China has the unfortunate distinction of of being the location of some of Southeast Asia’s worst natural disasters.
Throughout the 20th century, earthquakes killed more than half a million people in the country. About half of those victims died in a single event, the 1976 earthquake in Tangshan, 150 kilometres east of Beijing, that killed over 240,000.
It is believed 830,000 lives were lost in an earthquake in Shaanxi Province in 1556, the worst in history.
According to the Chinese authorities, over half of the country’s 677 cities are in areas of high earthquake intensity.
Then there are annual typhoons, which hit the Chinese coast every year. The most significant were Winnie in 1997 and Rananim in 2004. Luckily, neither one hit land at a point where they could cause damage on the scale of Hurricane Katrina in the US in 2005.
Flooding is also an issue as, while only 8% of China’s landmass is prone to such events, the risk zones are home to almost half the total population.
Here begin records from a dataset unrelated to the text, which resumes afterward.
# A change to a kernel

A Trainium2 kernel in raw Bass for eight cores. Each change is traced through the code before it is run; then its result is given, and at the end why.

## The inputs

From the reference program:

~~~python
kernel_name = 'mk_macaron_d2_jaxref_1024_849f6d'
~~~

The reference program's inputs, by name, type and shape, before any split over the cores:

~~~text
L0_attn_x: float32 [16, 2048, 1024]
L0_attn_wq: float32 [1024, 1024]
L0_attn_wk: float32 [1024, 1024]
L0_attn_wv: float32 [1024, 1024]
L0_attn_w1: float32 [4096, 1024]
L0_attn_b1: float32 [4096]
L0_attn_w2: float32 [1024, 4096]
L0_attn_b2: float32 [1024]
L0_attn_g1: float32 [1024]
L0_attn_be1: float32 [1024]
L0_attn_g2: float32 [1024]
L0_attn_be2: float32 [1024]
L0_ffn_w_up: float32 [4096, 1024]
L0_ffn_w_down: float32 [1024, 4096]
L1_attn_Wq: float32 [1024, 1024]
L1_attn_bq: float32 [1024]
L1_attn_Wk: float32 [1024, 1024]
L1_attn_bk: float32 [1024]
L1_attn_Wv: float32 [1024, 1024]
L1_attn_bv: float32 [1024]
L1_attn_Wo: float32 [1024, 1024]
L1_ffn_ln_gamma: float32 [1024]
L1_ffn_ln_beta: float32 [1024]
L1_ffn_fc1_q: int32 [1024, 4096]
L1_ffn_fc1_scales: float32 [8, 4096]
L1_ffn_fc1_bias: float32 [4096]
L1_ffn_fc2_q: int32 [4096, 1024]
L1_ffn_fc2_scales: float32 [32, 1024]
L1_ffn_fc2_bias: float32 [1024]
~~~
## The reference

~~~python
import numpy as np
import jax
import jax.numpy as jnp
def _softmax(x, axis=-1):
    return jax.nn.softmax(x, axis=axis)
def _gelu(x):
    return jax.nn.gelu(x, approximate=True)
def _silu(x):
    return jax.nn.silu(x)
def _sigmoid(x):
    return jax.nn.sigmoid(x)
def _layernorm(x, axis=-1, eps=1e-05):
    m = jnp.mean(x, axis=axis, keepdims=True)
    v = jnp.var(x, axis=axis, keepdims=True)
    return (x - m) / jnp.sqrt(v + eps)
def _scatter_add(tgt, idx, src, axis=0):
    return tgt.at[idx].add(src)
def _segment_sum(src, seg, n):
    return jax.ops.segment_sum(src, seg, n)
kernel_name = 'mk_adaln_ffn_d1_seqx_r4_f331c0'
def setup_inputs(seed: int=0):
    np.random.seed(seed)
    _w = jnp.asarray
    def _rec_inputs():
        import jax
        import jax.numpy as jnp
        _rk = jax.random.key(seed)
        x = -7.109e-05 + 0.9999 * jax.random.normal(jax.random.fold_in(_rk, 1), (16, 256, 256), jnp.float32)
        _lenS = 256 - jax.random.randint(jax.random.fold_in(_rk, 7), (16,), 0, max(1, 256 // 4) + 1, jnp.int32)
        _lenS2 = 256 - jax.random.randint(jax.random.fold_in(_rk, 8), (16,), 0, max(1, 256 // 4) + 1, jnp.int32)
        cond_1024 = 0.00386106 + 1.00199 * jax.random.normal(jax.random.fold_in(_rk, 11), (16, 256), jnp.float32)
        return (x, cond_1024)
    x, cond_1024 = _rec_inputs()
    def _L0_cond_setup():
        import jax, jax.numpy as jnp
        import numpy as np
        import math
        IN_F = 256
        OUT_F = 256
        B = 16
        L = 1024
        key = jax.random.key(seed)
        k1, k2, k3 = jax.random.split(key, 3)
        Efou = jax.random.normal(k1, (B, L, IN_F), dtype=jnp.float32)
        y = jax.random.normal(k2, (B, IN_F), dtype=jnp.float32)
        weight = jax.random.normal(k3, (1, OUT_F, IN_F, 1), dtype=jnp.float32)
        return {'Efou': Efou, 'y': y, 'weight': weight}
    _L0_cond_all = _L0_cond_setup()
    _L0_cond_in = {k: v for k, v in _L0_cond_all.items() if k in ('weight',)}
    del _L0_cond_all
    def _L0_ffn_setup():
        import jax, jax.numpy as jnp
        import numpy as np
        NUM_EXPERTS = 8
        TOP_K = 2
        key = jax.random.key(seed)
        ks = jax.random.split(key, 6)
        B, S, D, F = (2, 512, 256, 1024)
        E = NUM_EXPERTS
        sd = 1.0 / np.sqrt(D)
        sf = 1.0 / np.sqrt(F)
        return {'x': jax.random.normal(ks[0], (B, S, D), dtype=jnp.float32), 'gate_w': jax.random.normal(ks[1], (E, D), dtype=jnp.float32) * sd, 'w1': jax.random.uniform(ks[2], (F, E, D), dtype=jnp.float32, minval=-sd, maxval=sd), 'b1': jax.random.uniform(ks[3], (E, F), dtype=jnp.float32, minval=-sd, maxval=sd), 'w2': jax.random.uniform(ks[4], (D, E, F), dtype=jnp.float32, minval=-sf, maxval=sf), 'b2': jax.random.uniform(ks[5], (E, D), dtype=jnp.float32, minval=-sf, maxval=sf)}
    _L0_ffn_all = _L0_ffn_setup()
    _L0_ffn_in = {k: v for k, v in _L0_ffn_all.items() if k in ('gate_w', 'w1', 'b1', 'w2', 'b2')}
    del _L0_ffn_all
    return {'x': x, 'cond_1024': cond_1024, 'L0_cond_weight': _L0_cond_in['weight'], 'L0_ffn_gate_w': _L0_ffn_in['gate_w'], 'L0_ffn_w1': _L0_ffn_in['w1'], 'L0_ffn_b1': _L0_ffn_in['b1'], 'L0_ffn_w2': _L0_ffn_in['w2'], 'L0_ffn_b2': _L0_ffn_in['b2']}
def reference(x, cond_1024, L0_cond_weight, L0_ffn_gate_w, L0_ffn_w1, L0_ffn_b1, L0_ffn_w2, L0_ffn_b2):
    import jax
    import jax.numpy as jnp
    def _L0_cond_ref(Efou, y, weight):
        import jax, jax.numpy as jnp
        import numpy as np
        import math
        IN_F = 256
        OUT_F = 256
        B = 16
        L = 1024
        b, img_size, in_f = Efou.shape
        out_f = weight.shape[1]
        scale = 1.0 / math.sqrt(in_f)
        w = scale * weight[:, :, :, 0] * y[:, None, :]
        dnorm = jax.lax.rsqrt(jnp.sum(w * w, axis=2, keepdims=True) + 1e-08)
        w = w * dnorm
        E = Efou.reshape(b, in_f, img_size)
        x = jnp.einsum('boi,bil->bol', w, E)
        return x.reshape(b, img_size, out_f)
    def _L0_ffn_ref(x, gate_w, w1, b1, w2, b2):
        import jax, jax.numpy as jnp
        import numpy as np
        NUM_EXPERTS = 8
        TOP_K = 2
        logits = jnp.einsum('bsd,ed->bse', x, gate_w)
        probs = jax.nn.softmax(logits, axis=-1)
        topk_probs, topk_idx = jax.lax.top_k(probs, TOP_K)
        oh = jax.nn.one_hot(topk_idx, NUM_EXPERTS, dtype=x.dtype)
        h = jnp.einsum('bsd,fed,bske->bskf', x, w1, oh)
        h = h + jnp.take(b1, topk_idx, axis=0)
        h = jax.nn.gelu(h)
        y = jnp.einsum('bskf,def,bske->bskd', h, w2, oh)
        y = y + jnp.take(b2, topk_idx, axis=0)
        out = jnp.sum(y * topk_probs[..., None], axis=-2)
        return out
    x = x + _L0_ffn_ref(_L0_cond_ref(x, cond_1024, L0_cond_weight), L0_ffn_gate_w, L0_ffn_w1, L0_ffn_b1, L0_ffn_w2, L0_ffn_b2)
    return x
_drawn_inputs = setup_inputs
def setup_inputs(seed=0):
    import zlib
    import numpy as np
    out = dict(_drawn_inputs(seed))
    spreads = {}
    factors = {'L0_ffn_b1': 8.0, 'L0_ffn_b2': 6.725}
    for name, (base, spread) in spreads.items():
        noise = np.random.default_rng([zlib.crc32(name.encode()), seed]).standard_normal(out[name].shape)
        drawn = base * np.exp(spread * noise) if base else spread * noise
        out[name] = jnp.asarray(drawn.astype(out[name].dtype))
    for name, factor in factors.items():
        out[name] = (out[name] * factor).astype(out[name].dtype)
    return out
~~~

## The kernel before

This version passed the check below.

The most famous recent example is the Great Flood of 1998. That summer, it touched the lives of 240 million people, killing 3,000 and destroying 18 million homes in the lower reaches of the Yangtze River and China’s northeast.
Finally there are disease risks, the most prominent being avian influenza.
China got a taste of how dangerous a disease can be during the SARS outbreak in 2003. Less publicized, however, was the 1997 outbreak of avian influenza in Hong Kong.
Few are aware how close the world came to a pandemic that year, saved by the quick work of the Hong Kong government and a team of foreign experts who culled every chicken on the island.
In 2004, there were 50 outbreaks among poultry in China and in 2005 another 32 plus eight human cases. The scope of the problem is huge – there are 14 billion poultry across China, 60-70% in backyard farms.
As Paul Wilkins, China head for insurance and risk consultancy Marsh, noted: "China is a huge country. It’s not just one thing."